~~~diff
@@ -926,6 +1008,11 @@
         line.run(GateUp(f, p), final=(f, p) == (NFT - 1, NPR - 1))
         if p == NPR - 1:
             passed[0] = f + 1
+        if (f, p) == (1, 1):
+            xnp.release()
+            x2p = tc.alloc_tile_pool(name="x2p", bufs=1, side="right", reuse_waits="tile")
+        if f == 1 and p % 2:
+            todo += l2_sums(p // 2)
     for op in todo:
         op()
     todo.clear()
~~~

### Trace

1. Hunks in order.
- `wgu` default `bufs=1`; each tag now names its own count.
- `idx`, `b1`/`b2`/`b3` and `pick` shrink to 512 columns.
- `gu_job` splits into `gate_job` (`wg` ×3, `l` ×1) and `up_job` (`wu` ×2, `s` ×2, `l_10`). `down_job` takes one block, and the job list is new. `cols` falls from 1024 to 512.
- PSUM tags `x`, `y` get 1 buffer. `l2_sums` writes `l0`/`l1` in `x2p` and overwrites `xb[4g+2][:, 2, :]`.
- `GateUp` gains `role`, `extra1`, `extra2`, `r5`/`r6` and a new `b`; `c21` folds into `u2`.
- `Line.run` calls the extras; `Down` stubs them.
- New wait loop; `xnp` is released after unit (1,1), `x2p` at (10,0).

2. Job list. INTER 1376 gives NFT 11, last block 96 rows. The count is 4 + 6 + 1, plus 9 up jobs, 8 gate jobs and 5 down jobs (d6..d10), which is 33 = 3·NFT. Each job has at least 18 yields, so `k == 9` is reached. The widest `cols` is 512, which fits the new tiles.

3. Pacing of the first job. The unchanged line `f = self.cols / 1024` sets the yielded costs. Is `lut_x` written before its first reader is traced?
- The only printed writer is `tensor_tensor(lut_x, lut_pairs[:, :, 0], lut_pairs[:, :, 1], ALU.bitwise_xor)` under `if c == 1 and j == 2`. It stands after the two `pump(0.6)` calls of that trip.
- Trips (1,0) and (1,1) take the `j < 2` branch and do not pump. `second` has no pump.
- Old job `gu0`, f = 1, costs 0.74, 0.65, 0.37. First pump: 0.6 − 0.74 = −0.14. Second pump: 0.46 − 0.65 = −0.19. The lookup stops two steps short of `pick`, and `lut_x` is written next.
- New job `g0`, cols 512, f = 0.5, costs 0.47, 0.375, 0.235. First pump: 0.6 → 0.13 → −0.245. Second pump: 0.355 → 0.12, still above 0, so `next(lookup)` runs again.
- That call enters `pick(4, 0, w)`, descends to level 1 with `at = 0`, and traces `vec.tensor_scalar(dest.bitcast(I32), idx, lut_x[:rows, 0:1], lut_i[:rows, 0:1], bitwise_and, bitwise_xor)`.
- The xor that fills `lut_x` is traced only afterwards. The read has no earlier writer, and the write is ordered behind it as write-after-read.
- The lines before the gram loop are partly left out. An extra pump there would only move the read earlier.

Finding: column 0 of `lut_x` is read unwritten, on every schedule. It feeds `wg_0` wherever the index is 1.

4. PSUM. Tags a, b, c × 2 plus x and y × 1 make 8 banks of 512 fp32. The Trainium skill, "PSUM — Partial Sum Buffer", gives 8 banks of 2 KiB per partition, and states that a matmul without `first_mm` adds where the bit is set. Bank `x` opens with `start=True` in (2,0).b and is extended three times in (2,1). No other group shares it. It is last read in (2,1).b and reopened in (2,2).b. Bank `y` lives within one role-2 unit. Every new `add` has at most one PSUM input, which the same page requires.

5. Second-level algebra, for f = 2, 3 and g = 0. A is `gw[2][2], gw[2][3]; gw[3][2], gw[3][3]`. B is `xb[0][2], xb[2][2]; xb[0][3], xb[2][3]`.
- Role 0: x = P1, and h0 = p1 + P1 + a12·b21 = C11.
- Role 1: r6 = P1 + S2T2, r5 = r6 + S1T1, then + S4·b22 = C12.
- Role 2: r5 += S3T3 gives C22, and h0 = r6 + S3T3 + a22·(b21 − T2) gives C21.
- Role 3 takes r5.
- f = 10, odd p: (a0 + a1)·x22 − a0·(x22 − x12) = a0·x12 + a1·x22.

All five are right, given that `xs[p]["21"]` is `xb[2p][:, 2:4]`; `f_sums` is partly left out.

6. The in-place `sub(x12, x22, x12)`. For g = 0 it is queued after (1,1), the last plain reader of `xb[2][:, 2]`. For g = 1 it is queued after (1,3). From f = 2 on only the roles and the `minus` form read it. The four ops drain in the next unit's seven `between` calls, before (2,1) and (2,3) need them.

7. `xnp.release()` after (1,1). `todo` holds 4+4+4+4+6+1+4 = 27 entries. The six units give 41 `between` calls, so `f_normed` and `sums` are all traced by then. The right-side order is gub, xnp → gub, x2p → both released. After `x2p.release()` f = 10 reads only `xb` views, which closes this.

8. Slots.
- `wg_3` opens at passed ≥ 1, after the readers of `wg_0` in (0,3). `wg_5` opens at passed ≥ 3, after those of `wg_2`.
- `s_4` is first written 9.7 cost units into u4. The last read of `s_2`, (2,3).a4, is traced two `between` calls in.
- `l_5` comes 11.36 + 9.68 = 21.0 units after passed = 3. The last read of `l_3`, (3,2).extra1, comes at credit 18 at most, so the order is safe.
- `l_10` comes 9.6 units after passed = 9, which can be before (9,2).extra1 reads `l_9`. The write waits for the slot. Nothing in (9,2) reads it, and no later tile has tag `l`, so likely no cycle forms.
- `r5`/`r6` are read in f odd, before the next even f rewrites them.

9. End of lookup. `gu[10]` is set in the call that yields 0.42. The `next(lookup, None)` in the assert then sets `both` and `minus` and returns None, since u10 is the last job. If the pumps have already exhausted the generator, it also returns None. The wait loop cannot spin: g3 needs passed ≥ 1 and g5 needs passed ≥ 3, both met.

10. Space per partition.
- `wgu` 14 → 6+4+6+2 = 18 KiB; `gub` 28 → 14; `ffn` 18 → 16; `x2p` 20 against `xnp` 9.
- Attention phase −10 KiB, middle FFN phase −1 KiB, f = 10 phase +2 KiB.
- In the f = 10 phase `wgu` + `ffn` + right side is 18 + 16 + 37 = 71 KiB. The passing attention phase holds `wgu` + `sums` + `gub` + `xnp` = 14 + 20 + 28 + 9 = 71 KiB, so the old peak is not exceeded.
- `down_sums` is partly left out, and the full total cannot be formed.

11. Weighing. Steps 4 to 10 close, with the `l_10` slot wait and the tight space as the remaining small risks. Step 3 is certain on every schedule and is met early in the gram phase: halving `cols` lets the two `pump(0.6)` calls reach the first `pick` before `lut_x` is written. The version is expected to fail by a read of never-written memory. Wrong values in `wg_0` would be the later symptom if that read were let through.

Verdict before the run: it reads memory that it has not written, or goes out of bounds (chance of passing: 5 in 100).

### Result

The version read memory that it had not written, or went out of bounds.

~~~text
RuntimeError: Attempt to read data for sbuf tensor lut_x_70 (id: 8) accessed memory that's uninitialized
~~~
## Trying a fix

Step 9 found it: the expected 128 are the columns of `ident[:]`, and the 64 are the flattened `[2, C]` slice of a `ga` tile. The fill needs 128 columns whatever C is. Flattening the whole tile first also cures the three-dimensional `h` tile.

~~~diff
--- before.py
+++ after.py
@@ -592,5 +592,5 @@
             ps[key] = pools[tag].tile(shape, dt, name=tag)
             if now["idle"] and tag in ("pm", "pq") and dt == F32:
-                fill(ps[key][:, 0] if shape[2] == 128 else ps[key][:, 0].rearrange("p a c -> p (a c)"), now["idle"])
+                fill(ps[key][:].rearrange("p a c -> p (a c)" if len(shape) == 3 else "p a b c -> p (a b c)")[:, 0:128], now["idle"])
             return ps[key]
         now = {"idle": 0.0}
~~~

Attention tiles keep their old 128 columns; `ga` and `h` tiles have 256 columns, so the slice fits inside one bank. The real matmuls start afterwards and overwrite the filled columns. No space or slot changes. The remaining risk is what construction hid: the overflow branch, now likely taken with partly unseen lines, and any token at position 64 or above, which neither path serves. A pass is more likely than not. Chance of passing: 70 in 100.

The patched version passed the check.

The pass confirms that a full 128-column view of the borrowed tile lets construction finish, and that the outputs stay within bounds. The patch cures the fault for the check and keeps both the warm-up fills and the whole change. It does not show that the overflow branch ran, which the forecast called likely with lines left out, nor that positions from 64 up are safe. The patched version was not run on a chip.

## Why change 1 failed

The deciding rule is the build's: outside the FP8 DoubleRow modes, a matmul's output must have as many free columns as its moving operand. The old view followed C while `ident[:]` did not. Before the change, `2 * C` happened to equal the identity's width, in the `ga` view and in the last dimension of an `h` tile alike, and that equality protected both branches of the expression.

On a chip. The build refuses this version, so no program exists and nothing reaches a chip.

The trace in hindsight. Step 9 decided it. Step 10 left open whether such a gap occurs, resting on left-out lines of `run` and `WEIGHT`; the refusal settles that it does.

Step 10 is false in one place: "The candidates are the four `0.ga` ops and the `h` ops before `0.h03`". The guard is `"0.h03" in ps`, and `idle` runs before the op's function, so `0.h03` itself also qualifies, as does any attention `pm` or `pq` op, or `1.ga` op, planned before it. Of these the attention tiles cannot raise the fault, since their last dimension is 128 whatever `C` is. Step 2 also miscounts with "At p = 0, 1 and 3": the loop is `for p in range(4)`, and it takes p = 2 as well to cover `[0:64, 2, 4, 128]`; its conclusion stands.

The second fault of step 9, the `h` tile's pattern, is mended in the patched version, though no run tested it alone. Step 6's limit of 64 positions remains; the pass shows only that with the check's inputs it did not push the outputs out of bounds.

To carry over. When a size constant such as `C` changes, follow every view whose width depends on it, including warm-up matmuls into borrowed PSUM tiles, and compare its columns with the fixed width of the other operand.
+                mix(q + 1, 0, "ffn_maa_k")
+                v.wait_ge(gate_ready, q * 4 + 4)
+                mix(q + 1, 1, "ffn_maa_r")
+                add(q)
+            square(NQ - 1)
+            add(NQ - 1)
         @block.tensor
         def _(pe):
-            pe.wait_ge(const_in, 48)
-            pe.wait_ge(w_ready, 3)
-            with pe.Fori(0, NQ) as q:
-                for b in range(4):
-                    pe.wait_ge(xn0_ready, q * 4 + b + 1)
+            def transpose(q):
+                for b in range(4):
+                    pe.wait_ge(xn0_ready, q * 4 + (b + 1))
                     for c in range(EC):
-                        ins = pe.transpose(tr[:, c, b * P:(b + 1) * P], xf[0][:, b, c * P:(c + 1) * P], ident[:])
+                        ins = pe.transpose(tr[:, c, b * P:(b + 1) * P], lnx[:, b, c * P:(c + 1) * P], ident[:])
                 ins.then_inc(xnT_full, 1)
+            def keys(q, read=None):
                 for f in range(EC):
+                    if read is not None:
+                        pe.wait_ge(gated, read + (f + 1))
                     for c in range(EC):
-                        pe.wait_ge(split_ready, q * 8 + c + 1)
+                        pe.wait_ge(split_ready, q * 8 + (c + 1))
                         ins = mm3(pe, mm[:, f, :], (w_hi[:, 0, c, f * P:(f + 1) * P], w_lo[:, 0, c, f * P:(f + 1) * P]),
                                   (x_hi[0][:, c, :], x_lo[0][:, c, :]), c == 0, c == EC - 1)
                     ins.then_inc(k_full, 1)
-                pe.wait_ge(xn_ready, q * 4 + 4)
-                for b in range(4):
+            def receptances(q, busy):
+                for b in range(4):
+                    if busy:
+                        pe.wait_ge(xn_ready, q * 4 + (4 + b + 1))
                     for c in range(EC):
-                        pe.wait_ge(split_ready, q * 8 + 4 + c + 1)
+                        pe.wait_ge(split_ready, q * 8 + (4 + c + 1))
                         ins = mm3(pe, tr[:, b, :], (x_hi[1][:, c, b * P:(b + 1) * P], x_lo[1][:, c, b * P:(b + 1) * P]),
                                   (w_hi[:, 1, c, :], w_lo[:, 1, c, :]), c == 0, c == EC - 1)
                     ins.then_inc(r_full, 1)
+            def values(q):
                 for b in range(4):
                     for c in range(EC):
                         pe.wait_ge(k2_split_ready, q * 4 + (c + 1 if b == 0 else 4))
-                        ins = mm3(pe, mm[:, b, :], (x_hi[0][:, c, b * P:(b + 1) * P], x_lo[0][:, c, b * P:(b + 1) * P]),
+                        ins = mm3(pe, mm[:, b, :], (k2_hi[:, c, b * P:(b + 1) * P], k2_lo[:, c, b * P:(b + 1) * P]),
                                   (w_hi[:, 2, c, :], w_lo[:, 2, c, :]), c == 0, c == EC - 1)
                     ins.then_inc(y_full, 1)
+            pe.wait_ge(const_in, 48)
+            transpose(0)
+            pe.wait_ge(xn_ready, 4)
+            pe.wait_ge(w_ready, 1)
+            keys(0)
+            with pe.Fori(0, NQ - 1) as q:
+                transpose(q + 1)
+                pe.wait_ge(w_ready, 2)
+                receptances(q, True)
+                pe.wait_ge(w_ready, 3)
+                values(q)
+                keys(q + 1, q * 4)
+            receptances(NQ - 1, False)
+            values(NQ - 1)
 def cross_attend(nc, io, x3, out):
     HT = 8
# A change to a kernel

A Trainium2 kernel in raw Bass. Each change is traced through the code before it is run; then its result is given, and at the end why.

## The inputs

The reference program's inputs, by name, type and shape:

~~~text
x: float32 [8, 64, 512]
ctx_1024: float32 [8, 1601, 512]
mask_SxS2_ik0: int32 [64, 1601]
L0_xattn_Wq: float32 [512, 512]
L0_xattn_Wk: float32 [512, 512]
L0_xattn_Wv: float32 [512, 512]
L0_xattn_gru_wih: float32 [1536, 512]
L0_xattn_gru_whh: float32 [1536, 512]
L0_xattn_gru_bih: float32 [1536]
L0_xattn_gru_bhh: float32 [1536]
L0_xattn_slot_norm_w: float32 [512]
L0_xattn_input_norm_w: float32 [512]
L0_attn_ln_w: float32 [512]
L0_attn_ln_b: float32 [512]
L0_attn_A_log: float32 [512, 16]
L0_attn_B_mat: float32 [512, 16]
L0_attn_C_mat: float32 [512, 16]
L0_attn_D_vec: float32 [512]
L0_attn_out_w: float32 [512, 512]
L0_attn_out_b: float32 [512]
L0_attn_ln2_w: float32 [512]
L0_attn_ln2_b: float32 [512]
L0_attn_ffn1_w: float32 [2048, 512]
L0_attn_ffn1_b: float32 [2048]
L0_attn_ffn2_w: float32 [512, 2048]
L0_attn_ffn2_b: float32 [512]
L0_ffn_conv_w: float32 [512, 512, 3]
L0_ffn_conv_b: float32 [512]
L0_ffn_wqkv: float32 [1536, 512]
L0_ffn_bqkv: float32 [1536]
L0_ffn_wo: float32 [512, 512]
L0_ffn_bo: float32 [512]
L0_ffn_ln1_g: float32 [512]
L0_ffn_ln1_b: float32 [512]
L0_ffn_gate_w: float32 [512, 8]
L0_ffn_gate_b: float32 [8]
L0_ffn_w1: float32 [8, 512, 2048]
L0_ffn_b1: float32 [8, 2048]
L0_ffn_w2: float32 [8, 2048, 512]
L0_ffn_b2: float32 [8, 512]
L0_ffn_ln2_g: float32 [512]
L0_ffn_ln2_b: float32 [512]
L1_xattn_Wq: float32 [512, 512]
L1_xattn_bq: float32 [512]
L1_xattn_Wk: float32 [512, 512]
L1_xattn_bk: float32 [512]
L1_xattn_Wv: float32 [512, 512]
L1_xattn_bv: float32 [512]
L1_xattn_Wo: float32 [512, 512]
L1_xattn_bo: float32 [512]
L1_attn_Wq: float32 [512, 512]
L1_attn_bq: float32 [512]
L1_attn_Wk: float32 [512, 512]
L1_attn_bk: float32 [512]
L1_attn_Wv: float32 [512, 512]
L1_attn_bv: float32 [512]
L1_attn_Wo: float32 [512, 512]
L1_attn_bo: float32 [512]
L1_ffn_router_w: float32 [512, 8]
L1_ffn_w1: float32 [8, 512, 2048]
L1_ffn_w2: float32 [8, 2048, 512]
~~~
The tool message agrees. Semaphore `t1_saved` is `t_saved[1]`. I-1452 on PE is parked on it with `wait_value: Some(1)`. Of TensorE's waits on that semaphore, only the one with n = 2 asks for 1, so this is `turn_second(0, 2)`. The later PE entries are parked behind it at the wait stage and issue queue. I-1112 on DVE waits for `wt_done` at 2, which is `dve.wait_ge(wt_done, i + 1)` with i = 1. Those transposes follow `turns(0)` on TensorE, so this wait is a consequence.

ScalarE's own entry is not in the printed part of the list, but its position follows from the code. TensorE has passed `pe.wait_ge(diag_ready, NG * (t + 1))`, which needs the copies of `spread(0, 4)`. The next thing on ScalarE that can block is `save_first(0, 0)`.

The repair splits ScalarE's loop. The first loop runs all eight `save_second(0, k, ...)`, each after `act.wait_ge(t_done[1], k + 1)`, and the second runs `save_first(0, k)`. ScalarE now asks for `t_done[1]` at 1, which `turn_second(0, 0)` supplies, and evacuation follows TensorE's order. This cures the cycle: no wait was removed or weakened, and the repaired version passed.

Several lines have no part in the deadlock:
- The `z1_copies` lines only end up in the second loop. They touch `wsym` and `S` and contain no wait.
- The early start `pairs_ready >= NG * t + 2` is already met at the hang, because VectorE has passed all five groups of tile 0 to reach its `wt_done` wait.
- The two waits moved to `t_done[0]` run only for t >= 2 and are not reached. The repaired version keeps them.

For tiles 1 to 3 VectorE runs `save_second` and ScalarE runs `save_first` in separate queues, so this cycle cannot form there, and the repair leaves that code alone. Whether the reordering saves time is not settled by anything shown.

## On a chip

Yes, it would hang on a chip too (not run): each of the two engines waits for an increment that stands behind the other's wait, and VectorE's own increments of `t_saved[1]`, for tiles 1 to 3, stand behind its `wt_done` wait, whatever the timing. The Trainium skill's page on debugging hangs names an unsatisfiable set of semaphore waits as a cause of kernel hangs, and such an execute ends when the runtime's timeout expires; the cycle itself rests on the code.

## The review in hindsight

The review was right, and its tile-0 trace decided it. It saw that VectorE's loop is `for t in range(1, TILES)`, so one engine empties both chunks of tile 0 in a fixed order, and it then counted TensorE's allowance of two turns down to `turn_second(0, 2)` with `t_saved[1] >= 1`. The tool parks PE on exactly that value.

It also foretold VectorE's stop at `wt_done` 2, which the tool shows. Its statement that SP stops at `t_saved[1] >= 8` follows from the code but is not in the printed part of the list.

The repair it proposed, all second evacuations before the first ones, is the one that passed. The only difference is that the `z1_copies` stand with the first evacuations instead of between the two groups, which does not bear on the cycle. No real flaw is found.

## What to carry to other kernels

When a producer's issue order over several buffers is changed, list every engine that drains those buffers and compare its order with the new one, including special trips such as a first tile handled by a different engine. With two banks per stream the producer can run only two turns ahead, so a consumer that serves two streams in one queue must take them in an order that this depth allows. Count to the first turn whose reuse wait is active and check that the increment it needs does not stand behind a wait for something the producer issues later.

———

What is needed is an exact copy of the lines above, from the one containing "- Role 3 takes r5." through the one containing "order is safe.", with nothing added.

- Role 3 takes r5.
- f = 10, odd p: (a0 + a1)·x22 − a0·(x22 − x12) = a0·x12 + a1·x22.

All five are right, given that `xs[p]["21"]` is `xb[2p][:, 2:4]`; `f_sums` is partly left out.

6. The in-place `sub(x12, x22, x12)`. For g = 0 it is queued after (1,1), the last plain reader of `xb[2][:, 2]`. For g = 1 it is queued after (1,3). From f = 2 on only the roles and the `minus` form read it. The four ops drain in the next unit's seven `between` calls, before (2,1) and (2,3) need them.

7. `xnp.release()` after (1,1). `todo` holds 4+4+4+4+6+1+4 = 27 entries. The six units give 41 `between` calls, so `f_normed` and `sums` are all traced by then. The right-side order is gub, xnp → gub, x2p → both released. After `x2p.release()` f = 10 reads only `xb` views, which closes this.

8. Slots.
- `wg_3` opens at passed ≥ 1, after the readers of `wg_0` in (0,3). `wg_5` opens at passed ≥ 3, after those of `wg_2`.
- `s_4` is first written 9.7 cost units into u4. The last read of `s_2`, (2,3).a4, is traced two `between` calls in.
- `l_5` comes 11.36 + 9.68 = 21.0 units after passed = 3. The last read of `l_3`, (3,2).extra1, comes at credit 18 at most, so the order is safe.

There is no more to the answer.